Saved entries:
# # #
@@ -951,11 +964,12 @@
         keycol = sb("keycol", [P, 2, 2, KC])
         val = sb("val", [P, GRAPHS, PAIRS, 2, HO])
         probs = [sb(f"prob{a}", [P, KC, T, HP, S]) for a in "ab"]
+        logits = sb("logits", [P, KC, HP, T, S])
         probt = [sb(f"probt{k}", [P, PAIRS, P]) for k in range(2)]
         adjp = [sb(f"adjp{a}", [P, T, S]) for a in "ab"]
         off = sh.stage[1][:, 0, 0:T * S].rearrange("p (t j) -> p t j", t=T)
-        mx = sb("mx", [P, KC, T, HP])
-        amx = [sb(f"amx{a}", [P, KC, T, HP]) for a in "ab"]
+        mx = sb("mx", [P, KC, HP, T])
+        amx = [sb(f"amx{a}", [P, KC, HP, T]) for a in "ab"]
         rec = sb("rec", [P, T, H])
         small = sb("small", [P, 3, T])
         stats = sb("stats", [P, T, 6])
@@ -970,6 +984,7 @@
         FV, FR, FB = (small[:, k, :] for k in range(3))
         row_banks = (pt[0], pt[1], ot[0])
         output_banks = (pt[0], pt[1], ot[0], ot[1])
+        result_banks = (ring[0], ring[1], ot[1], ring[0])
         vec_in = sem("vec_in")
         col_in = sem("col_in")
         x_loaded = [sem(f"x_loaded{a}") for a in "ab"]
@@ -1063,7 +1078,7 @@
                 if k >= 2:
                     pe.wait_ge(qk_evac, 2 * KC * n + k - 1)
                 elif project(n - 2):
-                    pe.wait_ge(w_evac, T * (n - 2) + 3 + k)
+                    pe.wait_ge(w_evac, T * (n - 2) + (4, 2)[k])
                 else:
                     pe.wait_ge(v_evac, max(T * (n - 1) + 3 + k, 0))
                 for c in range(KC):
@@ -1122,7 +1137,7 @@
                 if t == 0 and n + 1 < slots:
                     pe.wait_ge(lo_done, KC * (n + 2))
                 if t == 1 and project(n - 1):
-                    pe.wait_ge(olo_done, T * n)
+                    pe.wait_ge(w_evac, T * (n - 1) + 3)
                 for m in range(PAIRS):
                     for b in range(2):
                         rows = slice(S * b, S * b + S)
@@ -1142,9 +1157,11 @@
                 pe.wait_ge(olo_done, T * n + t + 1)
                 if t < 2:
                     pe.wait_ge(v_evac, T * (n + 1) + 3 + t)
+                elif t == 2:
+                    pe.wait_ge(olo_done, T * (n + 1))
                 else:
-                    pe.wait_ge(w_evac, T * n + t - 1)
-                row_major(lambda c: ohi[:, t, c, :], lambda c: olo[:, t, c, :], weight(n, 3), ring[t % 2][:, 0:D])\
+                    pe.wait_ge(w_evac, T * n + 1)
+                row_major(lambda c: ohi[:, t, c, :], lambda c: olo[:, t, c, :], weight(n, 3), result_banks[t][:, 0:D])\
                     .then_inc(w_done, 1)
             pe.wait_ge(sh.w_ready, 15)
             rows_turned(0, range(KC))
# # #
Determine how many lines in the preceding records include the word "lambda". The answer is that number alone.

2